Posted by ShellBell_3434 z7 TX (My Page) on
Sun, Jul 3, 05 at 12:34

I have some impatiens in a pot on my patio. Unfortuantely, as to the type - I can only tell you that they are white. The tag DID say annual on it when I bought the plant. It is doing so well and looking so lovely that I was wondering if it would survive if I brought the pot inside when it begans to get cool? Thanks for any advice.

Shelly in Texas

Follow-Up Postings:

RE: Impatiens indoors?

In Ireland Impatiens are a very common houseplant - the common one grown for bedding is the usual type. The only thing to watch for in the winter is not to overwater, as this can lead to collapse of the stems and leaves caused by rot in the roots. Just repot your plant in autumn in a good clean compost and place in a bright spot indoors, preferably in a frost-free window, in a kitchen is ideal, I think. My cousin had a white one growing well back from the window in her bathroom and it was there for years. It flowered away in the winter but because she had it in a not too bright spot the leaves were quite dark in colour. She was more into benign neglect than anything with her houseplants, and while others objected, this one thrived. Good luck with your plant.

RE: Impatiens indoors?

I did an experiment with this last year and kept a hot pink one which was a leftover from my hanging basket (just one "cell" from a 4- or 6-pack!).

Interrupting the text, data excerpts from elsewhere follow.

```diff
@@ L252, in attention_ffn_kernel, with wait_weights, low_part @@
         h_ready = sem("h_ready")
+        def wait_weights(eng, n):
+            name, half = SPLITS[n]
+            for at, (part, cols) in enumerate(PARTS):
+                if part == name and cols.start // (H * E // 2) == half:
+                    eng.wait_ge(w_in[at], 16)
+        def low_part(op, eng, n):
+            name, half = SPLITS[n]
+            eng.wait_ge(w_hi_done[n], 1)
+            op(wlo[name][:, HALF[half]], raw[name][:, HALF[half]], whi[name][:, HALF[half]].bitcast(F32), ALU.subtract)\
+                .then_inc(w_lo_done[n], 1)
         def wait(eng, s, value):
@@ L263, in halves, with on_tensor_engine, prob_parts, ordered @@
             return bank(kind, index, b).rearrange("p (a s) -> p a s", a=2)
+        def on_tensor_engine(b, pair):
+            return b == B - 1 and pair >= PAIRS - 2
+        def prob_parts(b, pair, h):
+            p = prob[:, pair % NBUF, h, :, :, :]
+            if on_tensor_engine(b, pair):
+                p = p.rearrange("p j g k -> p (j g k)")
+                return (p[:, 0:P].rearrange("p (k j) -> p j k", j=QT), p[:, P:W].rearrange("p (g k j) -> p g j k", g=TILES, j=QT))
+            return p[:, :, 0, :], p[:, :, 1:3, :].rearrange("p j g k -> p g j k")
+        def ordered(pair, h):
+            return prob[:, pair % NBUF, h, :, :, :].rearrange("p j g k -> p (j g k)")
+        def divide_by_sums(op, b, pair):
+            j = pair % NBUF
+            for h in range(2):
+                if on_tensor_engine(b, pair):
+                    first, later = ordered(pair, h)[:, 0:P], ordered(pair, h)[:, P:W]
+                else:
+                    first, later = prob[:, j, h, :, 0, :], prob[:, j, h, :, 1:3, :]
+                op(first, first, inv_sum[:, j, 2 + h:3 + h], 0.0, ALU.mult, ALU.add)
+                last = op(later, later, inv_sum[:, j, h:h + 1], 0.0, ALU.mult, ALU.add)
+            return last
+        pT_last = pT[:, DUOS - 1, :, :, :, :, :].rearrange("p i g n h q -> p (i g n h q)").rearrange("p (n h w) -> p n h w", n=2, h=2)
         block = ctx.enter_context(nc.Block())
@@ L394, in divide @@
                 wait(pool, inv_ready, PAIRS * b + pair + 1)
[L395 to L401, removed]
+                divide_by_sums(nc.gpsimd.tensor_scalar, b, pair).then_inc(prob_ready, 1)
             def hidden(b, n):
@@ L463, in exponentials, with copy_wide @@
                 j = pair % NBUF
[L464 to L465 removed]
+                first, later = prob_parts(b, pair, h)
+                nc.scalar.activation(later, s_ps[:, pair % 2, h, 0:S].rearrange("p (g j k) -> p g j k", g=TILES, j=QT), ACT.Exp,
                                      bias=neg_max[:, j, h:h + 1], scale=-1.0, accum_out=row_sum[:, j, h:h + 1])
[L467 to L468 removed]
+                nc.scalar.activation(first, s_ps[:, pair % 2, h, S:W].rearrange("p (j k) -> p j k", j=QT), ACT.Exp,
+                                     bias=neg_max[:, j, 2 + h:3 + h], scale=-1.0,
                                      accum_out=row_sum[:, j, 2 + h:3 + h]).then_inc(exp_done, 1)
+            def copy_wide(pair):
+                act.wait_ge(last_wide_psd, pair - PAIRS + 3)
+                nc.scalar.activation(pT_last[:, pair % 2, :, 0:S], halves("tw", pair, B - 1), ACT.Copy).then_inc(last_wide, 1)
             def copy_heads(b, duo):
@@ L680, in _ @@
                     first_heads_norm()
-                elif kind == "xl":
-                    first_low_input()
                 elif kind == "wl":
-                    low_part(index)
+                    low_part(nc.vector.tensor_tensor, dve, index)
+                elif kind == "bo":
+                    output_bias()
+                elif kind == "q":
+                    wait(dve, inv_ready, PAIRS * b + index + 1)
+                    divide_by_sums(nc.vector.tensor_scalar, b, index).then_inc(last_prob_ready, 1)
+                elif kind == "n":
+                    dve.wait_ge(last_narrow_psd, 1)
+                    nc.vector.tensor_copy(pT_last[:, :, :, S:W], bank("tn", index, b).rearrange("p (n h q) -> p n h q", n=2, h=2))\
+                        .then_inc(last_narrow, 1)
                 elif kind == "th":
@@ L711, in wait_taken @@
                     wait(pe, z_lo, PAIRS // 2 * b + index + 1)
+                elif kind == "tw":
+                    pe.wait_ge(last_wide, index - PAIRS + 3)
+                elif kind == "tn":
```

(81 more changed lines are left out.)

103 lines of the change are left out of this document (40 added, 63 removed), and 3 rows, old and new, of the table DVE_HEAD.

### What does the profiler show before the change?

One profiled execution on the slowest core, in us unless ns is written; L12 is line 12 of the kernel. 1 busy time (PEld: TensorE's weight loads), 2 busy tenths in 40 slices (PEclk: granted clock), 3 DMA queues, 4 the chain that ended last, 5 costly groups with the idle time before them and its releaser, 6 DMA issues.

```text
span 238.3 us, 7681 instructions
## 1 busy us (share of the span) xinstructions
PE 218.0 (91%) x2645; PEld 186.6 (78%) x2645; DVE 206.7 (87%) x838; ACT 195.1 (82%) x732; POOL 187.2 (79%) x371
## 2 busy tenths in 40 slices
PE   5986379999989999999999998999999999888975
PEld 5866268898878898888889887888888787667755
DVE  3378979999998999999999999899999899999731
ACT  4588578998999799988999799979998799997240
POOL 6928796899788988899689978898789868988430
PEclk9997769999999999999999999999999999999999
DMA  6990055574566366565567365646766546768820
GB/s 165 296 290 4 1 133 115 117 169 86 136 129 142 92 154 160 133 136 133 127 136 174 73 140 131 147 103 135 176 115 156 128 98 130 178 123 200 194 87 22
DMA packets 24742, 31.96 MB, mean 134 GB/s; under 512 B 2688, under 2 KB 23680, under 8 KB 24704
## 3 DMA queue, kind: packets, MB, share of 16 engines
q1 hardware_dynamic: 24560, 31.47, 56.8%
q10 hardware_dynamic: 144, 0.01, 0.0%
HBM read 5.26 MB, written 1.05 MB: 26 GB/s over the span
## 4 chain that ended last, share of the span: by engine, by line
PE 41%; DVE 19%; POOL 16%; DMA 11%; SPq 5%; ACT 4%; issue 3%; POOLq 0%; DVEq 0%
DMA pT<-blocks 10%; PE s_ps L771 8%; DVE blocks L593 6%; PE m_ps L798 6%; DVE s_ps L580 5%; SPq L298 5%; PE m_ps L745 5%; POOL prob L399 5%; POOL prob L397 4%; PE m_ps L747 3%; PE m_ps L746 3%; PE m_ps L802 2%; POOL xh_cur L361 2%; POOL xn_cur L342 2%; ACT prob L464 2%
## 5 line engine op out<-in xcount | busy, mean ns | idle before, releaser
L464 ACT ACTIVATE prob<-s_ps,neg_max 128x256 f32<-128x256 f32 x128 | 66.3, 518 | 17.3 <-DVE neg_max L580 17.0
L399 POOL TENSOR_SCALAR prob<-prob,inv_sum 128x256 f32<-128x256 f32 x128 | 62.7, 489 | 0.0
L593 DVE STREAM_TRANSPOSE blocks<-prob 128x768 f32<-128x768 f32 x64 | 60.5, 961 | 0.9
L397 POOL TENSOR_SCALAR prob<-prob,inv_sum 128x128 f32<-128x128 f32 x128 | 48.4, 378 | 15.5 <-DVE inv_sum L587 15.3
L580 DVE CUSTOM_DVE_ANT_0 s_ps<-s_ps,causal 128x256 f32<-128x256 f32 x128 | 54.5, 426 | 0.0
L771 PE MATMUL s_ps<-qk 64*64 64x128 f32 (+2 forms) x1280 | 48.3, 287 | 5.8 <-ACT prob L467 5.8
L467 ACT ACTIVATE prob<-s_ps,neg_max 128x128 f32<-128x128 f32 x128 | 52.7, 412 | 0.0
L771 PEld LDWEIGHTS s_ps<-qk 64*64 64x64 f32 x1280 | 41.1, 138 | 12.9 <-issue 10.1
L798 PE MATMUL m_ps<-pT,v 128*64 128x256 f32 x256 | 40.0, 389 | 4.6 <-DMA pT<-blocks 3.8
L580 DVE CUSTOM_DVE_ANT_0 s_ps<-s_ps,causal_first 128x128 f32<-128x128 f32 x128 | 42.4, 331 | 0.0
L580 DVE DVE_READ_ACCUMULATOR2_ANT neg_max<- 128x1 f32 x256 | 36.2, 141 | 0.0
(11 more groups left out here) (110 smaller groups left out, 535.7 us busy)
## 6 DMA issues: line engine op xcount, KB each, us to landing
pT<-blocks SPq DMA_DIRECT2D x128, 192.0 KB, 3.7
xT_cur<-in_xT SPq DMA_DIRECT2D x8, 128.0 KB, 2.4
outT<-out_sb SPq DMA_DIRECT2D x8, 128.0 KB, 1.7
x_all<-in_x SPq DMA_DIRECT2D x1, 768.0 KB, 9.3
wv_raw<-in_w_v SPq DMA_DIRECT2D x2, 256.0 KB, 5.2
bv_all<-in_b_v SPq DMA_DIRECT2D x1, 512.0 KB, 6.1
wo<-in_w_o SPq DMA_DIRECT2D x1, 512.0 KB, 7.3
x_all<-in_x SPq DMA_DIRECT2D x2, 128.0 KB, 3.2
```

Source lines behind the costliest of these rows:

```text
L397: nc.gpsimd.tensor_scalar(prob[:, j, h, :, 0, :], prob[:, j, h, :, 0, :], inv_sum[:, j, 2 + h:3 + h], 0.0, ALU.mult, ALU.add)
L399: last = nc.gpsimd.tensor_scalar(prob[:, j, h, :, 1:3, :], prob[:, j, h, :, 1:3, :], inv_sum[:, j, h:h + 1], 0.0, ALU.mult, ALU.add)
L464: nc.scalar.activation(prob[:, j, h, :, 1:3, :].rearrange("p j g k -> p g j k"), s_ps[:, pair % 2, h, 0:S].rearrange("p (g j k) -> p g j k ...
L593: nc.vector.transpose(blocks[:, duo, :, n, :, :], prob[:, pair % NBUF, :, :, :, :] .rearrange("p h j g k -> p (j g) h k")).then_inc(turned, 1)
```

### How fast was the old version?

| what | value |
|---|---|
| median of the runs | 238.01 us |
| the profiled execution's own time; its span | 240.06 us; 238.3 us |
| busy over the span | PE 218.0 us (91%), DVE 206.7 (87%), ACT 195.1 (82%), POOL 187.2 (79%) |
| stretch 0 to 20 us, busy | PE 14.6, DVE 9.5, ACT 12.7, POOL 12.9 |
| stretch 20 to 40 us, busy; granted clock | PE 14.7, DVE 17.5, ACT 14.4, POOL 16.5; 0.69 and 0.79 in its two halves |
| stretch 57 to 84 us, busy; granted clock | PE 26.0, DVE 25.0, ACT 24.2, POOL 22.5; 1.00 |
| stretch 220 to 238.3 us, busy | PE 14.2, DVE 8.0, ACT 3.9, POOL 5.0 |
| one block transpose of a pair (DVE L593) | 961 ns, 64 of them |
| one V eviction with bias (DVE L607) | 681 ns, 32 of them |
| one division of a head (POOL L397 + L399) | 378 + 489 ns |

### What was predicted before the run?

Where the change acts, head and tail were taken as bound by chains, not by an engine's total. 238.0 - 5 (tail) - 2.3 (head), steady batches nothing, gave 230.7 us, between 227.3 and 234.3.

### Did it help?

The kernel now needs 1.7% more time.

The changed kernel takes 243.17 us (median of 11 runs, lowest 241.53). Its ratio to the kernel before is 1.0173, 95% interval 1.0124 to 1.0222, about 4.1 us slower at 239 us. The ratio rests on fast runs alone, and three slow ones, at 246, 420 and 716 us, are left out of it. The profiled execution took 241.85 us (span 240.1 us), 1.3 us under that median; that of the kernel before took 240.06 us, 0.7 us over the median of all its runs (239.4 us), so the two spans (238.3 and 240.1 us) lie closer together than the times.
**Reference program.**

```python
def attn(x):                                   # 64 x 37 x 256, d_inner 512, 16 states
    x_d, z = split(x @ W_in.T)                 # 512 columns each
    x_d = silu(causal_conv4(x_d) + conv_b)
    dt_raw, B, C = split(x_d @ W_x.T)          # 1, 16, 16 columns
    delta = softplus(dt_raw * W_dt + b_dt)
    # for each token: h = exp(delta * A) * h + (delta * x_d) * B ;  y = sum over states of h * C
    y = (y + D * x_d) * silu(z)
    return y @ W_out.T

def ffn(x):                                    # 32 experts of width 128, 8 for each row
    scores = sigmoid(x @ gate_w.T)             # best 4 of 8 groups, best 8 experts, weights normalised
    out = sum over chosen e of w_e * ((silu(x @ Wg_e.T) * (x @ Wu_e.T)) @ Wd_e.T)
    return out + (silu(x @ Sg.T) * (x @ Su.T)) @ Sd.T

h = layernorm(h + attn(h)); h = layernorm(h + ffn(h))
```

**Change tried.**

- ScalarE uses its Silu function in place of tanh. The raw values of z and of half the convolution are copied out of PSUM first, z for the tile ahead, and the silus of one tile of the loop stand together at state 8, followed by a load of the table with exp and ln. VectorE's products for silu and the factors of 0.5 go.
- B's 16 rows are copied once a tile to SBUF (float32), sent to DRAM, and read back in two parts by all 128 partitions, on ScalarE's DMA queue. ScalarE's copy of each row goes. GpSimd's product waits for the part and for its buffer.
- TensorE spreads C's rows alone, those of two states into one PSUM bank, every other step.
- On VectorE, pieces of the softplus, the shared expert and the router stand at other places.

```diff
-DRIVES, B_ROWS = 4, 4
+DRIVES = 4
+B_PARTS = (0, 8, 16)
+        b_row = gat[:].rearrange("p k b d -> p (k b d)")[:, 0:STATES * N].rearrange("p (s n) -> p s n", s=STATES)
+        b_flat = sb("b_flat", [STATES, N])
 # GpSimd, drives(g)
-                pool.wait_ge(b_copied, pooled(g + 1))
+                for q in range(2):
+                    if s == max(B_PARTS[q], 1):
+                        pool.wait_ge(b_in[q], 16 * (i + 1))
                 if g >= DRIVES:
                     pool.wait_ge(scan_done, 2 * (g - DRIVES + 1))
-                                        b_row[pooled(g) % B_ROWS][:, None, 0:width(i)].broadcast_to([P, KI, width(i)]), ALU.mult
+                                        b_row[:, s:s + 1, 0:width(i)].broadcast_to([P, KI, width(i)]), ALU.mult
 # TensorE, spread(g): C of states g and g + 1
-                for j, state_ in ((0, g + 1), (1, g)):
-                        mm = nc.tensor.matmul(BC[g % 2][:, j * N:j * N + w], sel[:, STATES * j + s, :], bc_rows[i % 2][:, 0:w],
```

I put it in a pot and brought it to work and put it in a north-facing window (bright, but not direct). I watered it moderately but not over-much and it grew a bit and flowered some. Once spring hit this year, it seemed to double or triple in size and is flowering its head off! The only drawback is, they do shed a lot of flower petals other debris.

They also root really fast if you just pinch it and stick the cutting right back in the soil.

Good luck!

RE: Impatiens indoors?

I've grown them indoors for years. Like the others said, don't overwater. Treat them kind of like you would African Violets; bright indirect light, good soak once a week and let 'er go. They do get messy but you can pinch them back if they try to go 'leggy' on you. Don't be too tempted to keep the cuttings though or you'll find yourself in a jungle, they root so easily. A good source for your outdoor planting next spring though....start rooting in Feb or March...VOILA! Instant (well fast anyway) savings! BTW you can do the same thing with begonias.